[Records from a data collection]
▶

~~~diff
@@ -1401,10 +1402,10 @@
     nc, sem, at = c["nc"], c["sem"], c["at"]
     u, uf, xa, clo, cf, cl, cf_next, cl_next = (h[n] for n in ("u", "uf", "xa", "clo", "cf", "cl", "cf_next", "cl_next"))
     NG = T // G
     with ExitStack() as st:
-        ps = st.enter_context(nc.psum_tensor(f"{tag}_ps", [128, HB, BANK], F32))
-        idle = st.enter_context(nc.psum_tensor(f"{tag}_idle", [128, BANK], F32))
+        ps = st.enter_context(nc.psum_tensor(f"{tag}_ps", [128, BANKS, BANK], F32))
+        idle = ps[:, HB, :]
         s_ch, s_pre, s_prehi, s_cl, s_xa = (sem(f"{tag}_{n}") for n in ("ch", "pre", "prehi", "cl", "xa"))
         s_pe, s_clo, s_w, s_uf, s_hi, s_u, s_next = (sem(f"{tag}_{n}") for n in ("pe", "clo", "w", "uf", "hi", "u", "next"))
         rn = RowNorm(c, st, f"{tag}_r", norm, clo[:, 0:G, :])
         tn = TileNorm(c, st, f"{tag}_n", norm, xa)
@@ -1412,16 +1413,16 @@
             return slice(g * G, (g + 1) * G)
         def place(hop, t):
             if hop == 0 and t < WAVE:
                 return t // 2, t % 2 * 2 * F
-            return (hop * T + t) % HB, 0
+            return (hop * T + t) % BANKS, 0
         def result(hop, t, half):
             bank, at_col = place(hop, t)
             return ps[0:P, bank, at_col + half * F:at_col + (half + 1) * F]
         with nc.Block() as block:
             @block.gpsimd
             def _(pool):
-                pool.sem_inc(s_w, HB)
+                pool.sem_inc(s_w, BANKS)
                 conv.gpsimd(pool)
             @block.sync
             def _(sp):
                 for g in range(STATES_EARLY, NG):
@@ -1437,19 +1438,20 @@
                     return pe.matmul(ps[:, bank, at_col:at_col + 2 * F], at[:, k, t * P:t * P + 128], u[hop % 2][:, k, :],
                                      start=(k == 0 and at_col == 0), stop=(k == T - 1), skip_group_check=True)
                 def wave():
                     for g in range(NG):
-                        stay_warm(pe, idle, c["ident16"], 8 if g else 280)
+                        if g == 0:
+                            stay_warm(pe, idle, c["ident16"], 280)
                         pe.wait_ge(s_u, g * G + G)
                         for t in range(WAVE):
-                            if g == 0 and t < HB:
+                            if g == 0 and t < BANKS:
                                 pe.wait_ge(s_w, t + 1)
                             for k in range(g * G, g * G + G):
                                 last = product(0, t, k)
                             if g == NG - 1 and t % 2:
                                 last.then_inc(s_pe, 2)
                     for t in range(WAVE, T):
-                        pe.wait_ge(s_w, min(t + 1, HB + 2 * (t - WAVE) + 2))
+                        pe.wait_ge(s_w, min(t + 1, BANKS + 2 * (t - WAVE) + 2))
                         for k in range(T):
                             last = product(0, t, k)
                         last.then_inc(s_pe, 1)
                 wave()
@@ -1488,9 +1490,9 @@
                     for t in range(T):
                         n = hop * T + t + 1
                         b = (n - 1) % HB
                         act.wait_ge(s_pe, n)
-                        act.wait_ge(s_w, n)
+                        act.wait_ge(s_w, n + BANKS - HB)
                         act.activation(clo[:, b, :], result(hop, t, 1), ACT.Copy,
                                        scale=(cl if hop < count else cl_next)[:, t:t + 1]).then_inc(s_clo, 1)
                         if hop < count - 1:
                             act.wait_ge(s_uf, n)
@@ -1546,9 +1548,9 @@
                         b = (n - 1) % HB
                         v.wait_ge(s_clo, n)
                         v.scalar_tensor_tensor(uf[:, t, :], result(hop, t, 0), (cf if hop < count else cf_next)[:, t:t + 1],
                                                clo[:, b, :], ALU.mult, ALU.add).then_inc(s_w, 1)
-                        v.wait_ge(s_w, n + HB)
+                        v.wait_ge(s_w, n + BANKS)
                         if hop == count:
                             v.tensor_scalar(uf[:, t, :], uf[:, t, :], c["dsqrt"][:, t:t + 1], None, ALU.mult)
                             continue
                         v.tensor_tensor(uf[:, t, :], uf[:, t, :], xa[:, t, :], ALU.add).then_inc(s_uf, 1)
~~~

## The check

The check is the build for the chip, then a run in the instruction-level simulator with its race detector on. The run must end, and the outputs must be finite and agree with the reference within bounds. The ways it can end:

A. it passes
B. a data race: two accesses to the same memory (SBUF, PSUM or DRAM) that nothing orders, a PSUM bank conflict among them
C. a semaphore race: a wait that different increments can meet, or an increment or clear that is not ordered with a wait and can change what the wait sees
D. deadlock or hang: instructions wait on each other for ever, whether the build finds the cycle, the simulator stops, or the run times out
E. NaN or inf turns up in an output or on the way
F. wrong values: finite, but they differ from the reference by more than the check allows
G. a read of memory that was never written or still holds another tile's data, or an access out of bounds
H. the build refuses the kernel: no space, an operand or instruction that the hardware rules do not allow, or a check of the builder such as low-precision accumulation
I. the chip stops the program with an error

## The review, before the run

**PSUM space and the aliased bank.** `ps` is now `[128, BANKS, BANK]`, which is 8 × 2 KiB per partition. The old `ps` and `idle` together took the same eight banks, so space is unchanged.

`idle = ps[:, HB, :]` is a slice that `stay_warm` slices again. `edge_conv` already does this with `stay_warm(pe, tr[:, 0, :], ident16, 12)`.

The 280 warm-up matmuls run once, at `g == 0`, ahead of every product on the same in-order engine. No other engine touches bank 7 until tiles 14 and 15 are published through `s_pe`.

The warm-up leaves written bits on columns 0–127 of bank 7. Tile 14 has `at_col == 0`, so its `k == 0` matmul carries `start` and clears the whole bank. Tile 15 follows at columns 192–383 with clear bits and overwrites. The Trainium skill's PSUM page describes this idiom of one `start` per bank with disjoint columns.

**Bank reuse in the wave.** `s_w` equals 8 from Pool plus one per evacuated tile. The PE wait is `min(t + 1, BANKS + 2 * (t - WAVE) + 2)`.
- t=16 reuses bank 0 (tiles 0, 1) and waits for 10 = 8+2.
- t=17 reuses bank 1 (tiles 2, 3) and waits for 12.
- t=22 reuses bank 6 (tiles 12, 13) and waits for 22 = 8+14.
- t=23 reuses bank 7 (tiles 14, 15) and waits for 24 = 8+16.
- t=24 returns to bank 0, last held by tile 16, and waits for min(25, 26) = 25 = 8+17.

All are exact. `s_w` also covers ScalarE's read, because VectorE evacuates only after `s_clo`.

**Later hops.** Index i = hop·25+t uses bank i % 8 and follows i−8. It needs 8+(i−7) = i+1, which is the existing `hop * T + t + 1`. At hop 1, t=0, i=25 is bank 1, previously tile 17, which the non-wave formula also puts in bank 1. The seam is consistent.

◀

- Task objective:
Exactly as given, please retype all the entries.

- Reply to the task:
~~~diff
@@ -1401,10 +1402,10 @@
     nc, sem, at = c["nc"], c["sem"], c["at"]
     u, uf, xa, clo, cf, cl, cf_next, cl_next = (h[n] for n in ("u", "uf", "xa", "clo", "cf", "cl", "cf_next", "cl_next"))
     NG = T // G
     with ExitStack() as st:
-        ps = st.enter_context(nc.psum_tensor(f"{tag}_ps", [128, HB, BANK], F32))
-        idle = st.enter_context(nc.psum_tensor(f"{tag}_idle", [128, BANK], F32))
+        ps = st.enter_context(nc.psum_tensor(f"{tag}_ps", [128, BANKS, BANK], F32))
+        idle = ps[:, HB, :]
         s_ch, s_pre, s_prehi, s_cl, s_xa = (sem(f"{tag}_{n}") for n in ("ch", "pre", "prehi", "cl", "xa"))
         s_pe, s_clo, s_w, s_uf, s_hi, s_u, s_next = (sem(f"{tag}_{n}") for n in ("pe", "clo", "w", "uf", "hi", "u", "next"))
         rn = RowNorm(c, st, f"{tag}_r", norm, clo[:, 0:G, :])
         tn = TileNorm(c, st, f"{tag}_n", norm, xa)
@@ -1412,16 +1413,16 @@
             return slice(g * G, (g + 1) * G)
         def place(hop, t):
             if hop == 0 and t < WAVE:
                 return t // 2, t % 2 * 2 * F
-            return (hop * T + t) % HB, 0
+            return (hop * T + t) % BANKS, 0
         def result(hop, t, half):
             bank, at_col = place(hop, t)
             return ps[0:P, bank, at_col + half * F:at_col + (half + 1) * F]
         with nc.Block() as block:
             @block.gpsimd
             def _(pool):
-                pool.sem_inc(s_w, HB)
+                pool.sem_inc(s_w, BANKS)
                 conv.gpsimd(pool)
             @block.sync
             def _(sp):
                 for g in range(STATES_EARLY, NG):
@@ -1437,19 +1438,20 @@
                     return pe.matmul(ps[:, bank, at_col:at_col + 2 * F], at[:, k, t * P:t * P + 128], u[hop % 2][:, k, :],
                                      start=(k == 0 and at_col == 0), stop=(k == T - 1), skip_group_check=True)
                 def wave():
                     for g in range(NG):
-                        stay_warm(pe, idle, c["ident16"], 8 if g else 280)
+                        if g == 0:
+                            stay_warm(pe, idle, c["ident16"], 280)
                         pe.wait_ge(s_u, g * G + G)
                         for t in range(WAVE):
-                            if g == 0 and t < HB:
+                            if g == 0 and t < BANKS:
                                 pe.wait_ge(s_w, t + 1)
                             for k in range(g * G, g * G + G):
                                 last = product(0, t, k)
                             if g == NG - 1 and t % 2:
                                 last.then_inc(s_pe, 2)
                     for t in range(WAVE, T):
-                        pe.wait_ge(s_w, min(t + 1, HB + 2 * (t - WAVE) + 2))
+                        pe.wait_ge(s_w, min(t + 1, BANKS + 2 * (t - WAVE) + 2))
                         for k in range(T):
                             last = product(0, t, k)
                         last.then_inc(s_pe, 1)
                 wave()
@@ -1488,9 +1490,9 @@
                     for t in range(T):
                         n = hop * T + t + 1
                         b = (n - 1) % HB
                         act.wait_ge(s_pe, n)
-                        act.wait_ge(s_w, n)
+                        act.wait_ge(s_w, n + BANKS - HB)
                         act.activation(clo[:, b, :], result(hop, t, 1), ACT.Copy,
                                        scale=(cl if hop < count else cl_next)[:, t:t + 1]).then_inc(s_clo, 1)
                         if hop < count - 1:
                             act.wait_ge(s_uf, n)
@@ -1546,9 +1548,9 @@
                         b = (n - 1) % HB
                         v.wait_ge(s_clo, n)
                         v.scalar_tensor_tensor(uf[:, t, :], result(hop, t, 0), (cf if hop < count else cf_next)[:, t:t + 1],
                                                clo[:, b, :], ALU.mult, ALU.add).then_inc(s_w, 1)
-                        v.wait_ge(s_w, n + HB)
+                        v.wait_ge(s_w, n + BANKS)
                         if hop == count:
                             v.tensor_scalar(uf[:, t, :], uf[:, t, :], c["dsqrt"][:, t:t + 1], None, ALU.mult)
                             continue
                         v.tensor_tensor(uf[:, t, :], uf[:, t, :], xa[:, t, :], ALU.add).then_inc(s_uf, 1)
~~~

## The check

The check is the build for the chip, then a run in the instruction-level simulator with its race detector on. The run must end, and the outputs must be finite and agree with the reference within bounds. The ways it can end:

A. it passes
B. a data race: two accesses to the same memory (SBUF, PSUM or DRAM) that nothing orders, a PSUM bank conflict among them
C. a semaphore race: a wait that different increments can meet, or an increment or clear that is not ordered with a wait and can change what the wait sees
D. deadlock or hang: instructions wait on each other for ever, whether the build finds the cycle, the simulator stops, or the run times out
E. NaN or inf turns up in an output or on the way
F. wrong values: finite, but they differ from the reference by more than the check allows
G. a read of memory that was never written or still holds another tile's data, or an access out of bounds
H. the build refuses the kernel: no space, an operand or instruction that the hardware rules do not allow, or a check of the builder such as low-precision accumulation
I. the chip stops the program with an error

## The review, before the run

**PSUM space and the aliased bank.** `ps` is now `[128, BANKS, BANK]`, which is 8 × 2 KiB per partition. The old `ps` and `idle` together took the same eight banks, so space is unchanged.

`idle = ps[:, HB, :]` is a slice that `stay_warm` slices again. `edge_conv` already does this with `stay_warm(pe, tr[:, 0, :], ident16, 12)`.

The 280 warm-up matmuls run once, at `g == 0`, ahead of every product on the same in-order engine. No other engine touches bank 7 until tiles 14 and 15 are published through `s_pe`.

The warm-up leaves written bits on columns 0–127 of bank 7. Tile 14 has `at_col == 0`, so its `k == 0` matmul carries `start` and clears the whole bank. Tile 15 follows at columns 192–383 with clear bits and overwrites. The Trainium skill's PSUM page describes this idiom of one `start` per bank with disjoint columns.

**Bank reuse in the wave.** `s_w` equals 8 from Pool plus one per evacuated tile. The PE wait is `min(t + 1, BANKS + 2 * (t - WAVE) + 2)`.
- t=16 reuses bank 0 (tiles 0, 1) and waits for 10 = 8+2.
- t=17 reuses bank 1 (tiles 2, 3) and waits for 12.
- t=22 reuses bank 6 (tiles 12, 13) and waits for 22 = 8+14.
- t=23 reuses bank 7 (tiles 14, 15) and waits for 24 = 8+16.
- t=24 returns to bank 0, last held by tile 16, and waits for min(25, 26) = 25 = 8+17.

All are exact. `s_w` also covers ScalarE's read, because VectorE evacuates only after `s_clo`.

**Later hops.** Index i = hop·25+t uses bank i % 8 and follows i−8. It needs 8+(i−7) = i+1, which is the existing `hop * T + t + 1`. At hop 1, t=0, i=25 is bank 1, previously tile 17, which the non-wave formula also puts in bank 1. The seam is consistent.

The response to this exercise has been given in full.